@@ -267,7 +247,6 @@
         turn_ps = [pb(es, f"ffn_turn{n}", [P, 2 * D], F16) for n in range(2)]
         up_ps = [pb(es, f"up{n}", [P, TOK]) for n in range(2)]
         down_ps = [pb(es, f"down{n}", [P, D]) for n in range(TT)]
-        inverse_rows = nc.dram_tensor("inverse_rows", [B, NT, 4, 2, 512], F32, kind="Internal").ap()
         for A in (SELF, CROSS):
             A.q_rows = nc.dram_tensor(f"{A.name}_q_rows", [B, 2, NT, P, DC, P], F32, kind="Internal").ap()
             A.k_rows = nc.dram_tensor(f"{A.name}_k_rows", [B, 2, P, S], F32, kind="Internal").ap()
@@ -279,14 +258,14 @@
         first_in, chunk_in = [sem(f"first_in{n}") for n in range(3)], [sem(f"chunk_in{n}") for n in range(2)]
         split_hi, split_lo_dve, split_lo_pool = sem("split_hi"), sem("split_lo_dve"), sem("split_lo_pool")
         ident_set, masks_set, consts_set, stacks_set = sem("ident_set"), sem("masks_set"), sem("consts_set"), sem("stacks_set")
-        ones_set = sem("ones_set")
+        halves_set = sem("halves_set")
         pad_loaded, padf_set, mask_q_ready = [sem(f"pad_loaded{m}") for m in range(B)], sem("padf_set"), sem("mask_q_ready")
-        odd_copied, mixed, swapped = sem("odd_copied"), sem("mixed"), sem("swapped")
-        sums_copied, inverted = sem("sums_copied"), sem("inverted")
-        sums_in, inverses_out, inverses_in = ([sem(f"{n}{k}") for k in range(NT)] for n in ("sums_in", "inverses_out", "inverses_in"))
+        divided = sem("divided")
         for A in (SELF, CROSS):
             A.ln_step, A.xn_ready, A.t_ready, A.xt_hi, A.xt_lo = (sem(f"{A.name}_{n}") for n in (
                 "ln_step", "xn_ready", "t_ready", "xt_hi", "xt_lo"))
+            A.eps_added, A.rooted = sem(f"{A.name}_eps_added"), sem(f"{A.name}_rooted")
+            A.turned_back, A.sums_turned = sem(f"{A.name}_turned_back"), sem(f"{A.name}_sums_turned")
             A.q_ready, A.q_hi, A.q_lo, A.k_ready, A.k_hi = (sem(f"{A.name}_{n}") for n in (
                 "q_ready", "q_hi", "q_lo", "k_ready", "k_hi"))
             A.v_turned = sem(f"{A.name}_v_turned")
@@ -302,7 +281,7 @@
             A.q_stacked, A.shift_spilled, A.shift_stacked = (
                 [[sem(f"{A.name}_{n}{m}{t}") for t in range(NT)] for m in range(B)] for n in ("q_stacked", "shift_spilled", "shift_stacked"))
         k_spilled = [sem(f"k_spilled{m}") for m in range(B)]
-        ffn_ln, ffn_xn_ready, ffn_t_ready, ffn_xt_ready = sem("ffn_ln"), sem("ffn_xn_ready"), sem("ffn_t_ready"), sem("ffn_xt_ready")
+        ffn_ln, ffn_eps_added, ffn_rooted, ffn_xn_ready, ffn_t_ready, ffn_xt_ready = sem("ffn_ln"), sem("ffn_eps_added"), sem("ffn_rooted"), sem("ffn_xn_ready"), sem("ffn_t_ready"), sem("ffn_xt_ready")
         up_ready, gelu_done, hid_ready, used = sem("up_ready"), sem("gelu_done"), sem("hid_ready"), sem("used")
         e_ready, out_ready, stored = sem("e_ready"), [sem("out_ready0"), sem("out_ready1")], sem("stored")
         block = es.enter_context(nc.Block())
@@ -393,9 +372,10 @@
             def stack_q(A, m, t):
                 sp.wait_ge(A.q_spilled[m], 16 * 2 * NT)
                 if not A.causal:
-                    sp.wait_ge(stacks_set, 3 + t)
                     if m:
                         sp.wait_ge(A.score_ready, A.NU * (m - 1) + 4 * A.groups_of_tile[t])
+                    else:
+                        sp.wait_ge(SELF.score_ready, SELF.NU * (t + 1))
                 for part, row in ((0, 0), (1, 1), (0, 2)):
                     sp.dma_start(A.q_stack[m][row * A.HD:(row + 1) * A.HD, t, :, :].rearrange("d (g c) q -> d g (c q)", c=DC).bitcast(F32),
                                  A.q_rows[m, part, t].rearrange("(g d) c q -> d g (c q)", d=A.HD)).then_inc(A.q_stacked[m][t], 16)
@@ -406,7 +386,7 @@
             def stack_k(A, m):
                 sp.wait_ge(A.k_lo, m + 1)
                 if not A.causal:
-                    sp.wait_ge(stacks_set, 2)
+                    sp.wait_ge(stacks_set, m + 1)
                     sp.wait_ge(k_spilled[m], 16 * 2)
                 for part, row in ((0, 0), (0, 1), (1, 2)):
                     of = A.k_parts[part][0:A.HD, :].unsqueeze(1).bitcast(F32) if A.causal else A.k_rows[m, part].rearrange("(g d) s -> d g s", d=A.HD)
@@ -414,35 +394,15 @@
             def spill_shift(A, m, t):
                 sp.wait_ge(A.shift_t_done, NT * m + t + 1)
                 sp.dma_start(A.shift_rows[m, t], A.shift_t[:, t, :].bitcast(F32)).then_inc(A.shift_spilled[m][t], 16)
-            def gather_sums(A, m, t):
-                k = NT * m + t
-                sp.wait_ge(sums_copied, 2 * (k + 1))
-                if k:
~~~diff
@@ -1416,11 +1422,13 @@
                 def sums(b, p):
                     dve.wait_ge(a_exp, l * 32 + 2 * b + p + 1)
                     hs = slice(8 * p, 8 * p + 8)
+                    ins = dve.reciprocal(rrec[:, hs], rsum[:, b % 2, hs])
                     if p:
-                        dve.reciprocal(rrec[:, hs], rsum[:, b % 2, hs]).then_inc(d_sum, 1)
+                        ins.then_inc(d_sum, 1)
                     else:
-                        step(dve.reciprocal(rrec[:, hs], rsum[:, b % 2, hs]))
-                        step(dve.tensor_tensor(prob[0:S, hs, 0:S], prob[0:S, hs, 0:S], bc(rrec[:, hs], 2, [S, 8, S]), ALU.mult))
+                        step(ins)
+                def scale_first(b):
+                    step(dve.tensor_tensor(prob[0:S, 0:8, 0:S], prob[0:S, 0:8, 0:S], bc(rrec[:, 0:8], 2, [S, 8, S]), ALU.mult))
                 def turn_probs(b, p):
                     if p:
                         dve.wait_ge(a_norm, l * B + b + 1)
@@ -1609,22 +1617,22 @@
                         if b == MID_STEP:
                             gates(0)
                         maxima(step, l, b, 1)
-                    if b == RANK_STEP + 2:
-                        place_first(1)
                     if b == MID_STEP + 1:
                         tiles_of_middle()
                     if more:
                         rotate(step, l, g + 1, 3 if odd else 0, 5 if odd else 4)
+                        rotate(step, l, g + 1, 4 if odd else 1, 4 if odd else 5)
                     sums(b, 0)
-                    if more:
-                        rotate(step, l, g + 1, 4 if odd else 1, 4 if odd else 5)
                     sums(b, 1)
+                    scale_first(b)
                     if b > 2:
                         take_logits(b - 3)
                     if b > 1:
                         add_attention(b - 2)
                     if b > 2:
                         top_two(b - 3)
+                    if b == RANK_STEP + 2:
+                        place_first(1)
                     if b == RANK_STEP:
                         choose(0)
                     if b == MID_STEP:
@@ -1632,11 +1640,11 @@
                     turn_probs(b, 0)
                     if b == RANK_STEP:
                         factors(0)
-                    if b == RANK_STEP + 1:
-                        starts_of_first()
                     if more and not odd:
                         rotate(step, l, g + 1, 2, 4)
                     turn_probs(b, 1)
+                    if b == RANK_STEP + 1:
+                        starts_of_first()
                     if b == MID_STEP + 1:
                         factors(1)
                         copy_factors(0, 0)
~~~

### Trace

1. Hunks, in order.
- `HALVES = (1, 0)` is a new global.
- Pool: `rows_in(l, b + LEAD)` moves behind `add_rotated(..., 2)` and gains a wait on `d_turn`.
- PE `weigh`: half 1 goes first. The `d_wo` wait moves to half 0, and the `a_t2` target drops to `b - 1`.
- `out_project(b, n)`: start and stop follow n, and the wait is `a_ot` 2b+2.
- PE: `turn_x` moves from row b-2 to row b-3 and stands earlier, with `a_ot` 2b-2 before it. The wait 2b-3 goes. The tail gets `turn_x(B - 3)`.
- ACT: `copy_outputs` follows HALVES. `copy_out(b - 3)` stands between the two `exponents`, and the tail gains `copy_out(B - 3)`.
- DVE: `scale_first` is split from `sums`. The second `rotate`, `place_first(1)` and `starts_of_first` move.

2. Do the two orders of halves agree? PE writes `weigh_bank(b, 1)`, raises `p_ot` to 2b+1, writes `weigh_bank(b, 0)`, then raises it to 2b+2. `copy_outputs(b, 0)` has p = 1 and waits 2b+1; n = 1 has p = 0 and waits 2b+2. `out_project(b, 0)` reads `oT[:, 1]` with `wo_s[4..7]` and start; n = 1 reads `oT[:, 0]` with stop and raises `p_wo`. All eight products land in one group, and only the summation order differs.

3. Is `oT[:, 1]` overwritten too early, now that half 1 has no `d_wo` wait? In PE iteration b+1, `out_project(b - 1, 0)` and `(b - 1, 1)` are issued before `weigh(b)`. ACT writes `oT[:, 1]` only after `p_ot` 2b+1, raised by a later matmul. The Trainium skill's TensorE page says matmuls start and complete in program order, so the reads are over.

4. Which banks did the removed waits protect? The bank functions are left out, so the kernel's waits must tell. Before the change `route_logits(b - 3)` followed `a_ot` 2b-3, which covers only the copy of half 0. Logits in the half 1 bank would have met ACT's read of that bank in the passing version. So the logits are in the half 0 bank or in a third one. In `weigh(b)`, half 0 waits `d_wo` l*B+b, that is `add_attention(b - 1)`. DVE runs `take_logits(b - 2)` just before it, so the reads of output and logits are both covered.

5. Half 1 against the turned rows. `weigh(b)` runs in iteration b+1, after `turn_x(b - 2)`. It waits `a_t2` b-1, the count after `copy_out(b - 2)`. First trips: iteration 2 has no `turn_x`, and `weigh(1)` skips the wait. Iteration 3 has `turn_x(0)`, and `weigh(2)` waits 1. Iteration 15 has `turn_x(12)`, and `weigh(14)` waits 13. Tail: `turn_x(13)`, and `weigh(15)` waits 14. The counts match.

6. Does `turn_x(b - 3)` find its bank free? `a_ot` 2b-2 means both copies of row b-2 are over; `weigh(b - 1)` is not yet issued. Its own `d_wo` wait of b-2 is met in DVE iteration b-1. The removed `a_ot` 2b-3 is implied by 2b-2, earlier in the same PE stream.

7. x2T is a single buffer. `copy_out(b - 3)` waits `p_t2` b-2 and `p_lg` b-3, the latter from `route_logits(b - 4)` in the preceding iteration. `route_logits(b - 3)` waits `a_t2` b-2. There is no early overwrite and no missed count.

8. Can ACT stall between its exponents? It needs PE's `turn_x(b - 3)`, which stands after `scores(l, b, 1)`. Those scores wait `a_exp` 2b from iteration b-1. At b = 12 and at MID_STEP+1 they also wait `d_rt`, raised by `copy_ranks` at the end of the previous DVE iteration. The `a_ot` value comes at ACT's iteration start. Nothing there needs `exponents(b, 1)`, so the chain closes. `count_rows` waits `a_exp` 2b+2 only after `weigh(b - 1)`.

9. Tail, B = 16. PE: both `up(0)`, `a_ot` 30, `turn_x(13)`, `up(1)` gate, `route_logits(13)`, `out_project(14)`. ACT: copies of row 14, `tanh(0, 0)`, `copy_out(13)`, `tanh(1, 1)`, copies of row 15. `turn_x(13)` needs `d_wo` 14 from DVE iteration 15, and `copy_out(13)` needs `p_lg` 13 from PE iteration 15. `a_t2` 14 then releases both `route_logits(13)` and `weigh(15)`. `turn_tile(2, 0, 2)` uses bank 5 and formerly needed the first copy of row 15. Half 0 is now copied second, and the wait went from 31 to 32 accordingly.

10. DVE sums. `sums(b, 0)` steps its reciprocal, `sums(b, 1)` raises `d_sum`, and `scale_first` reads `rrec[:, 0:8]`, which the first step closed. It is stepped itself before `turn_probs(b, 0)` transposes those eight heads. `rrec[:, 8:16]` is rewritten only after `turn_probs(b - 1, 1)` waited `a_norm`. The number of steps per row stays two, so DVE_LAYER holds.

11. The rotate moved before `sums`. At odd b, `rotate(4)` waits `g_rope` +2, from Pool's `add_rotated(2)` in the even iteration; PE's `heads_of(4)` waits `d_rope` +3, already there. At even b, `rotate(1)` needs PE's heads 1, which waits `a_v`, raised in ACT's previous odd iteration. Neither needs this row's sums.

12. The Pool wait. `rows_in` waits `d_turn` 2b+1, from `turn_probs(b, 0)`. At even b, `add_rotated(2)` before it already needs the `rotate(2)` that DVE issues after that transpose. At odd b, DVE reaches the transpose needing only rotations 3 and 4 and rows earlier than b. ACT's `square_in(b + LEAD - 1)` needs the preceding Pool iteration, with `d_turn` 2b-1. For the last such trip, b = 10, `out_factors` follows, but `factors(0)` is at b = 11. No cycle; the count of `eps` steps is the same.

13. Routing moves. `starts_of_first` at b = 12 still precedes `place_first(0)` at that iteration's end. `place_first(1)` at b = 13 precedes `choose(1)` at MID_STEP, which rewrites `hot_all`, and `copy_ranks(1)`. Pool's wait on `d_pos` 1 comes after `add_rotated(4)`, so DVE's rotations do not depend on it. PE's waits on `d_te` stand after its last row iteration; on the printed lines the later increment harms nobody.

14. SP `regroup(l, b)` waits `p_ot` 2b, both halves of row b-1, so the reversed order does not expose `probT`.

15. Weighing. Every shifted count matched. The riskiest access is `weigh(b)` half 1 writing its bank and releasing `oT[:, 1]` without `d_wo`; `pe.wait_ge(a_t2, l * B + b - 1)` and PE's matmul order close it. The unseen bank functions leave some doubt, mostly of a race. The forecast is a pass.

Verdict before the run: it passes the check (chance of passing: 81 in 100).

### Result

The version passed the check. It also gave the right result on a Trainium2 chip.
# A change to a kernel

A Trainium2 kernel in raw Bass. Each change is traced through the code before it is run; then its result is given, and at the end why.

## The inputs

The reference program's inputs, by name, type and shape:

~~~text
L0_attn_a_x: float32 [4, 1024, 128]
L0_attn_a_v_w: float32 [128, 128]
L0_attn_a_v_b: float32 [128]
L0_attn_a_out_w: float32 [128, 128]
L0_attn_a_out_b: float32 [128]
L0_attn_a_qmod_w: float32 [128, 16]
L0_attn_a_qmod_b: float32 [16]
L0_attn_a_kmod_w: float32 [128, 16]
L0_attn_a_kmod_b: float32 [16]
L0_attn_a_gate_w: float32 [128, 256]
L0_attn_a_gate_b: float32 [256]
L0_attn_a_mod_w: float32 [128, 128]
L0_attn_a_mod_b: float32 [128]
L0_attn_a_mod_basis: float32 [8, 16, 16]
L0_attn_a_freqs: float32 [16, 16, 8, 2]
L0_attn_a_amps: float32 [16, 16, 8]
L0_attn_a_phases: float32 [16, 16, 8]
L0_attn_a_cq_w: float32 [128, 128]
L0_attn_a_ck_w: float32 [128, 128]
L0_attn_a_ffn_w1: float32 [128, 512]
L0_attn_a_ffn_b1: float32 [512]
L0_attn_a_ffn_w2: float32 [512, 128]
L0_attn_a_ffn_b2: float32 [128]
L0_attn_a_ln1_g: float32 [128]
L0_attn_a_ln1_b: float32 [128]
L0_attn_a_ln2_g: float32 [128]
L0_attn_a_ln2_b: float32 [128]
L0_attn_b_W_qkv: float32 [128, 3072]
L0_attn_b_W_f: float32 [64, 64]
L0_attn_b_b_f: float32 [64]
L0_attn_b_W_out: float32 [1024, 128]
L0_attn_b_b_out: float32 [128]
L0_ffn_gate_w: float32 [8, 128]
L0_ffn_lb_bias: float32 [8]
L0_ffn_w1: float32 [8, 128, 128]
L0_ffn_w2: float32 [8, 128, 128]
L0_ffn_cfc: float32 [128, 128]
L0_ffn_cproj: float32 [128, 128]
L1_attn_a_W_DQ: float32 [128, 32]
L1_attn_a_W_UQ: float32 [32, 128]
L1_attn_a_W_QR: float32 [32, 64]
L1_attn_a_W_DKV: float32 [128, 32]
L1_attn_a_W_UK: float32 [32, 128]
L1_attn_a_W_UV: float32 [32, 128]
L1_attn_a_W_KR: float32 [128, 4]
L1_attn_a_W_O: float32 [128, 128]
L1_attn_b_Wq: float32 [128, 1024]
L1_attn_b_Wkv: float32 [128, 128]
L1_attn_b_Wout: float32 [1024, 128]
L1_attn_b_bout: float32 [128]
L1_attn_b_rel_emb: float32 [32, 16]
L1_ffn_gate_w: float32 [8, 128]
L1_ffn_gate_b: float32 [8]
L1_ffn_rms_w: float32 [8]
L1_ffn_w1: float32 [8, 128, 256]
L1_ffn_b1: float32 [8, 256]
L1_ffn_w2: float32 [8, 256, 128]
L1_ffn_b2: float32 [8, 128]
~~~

> Problem to solve: Starting at the line that contains "is split from" and stopping after the line that contains "7. x2T is a", write out every line exactly as it appears above, and no other line.

> Result:
- DVE: `scale_first` is split from `sums`. The second `rotate`, `place_first(1)` and `starts_of_first` move.

2. Do the two orders of halves agree? PE writes `weigh_bank(b, 1)`, raises `p_ot` to 2b+1, writes `weigh_bank(b, 0)`, then raises it to 2b+2. `copy_outputs(b, 0)` has p = 1 and waits 2b+1; n = 1 has p = 0 and waits 2b+2. `out_project(b, 0)` reads `oT[:, 1]` with `wo_s[4..7]` and start; n = 1 reads `oT[:, 0]` with stop and raises `p_wo`. All eight products land in one group, and only the summation order differs.

3. Is `oT[:, 1]` overwritten too early, now that half 1 has no `d_wo` wait? In PE iteration b+1, `out_project(b - 1, 0)` and `(b - 1, 1)` are issued before `weigh(b)`. ACT writes `oT[:, 1]` only after `p_ot` 2b+1, raised by a later matmul. The Trainium skill's TensorE page says matmuls start and complete in program order, so the reads are over.

4. Which banks did the removed waits protect? The bank functions are left out, so the kernel's waits must tell. Before the change `route_logits(b - 3)` followed `a_ot` 2b-3, which covers only the copy of half 0. Logits in the half 1 bank would have met ACT's read of that bank in the passing version. So the logits are in the half 0 bank or in a third one. In `weigh(b)`, half 0 waits `d_wo` l*B+b, that is `add_attention(b - 1)`. DVE runs `take_logits(b - 2)` just before it, so the reads of output and logits are both covered.

5. Half 1 against the turned rows. `weigh(b)` runs in iteration b+1, after `turn_x(b - 2)`. It waits `a_t2` b-1, the count after `copy_out(b - 2)`. First trips: iteration 2 has no `turn_x`, and `weigh(1)` skips the wait. Iteration 3 has `turn_x(0)`, and `weigh(2)` waits 1. Iteration 15 has `turn_x(12)`, and `weigh(14)` waits 13. Tail: `turn_x(13)`, and `weigh(15)` waits 14. The counts match.

6. Does `turn_x(b - 3)` find its bank free? `a_ot` 2b-2 means both copies of row b-2 are over; `weigh(b - 1)` is not yet issued. Its own `d_wo` wait of b-2 is met in DVE iteration b-1. The removed `a_ot` 2b-3 is implied by 2b-2, earlier in the same PE stream.

7. x2T is a single buffer. `copy_out(b - 3)` waits `p_t2` b-2 and `p_lg` b-3, the latter from `route_logits(b - 4)` in the preceding iteration. `route_logits(b - 3)` waits `a_t2` b-2. There is no early overwrite and no missed count.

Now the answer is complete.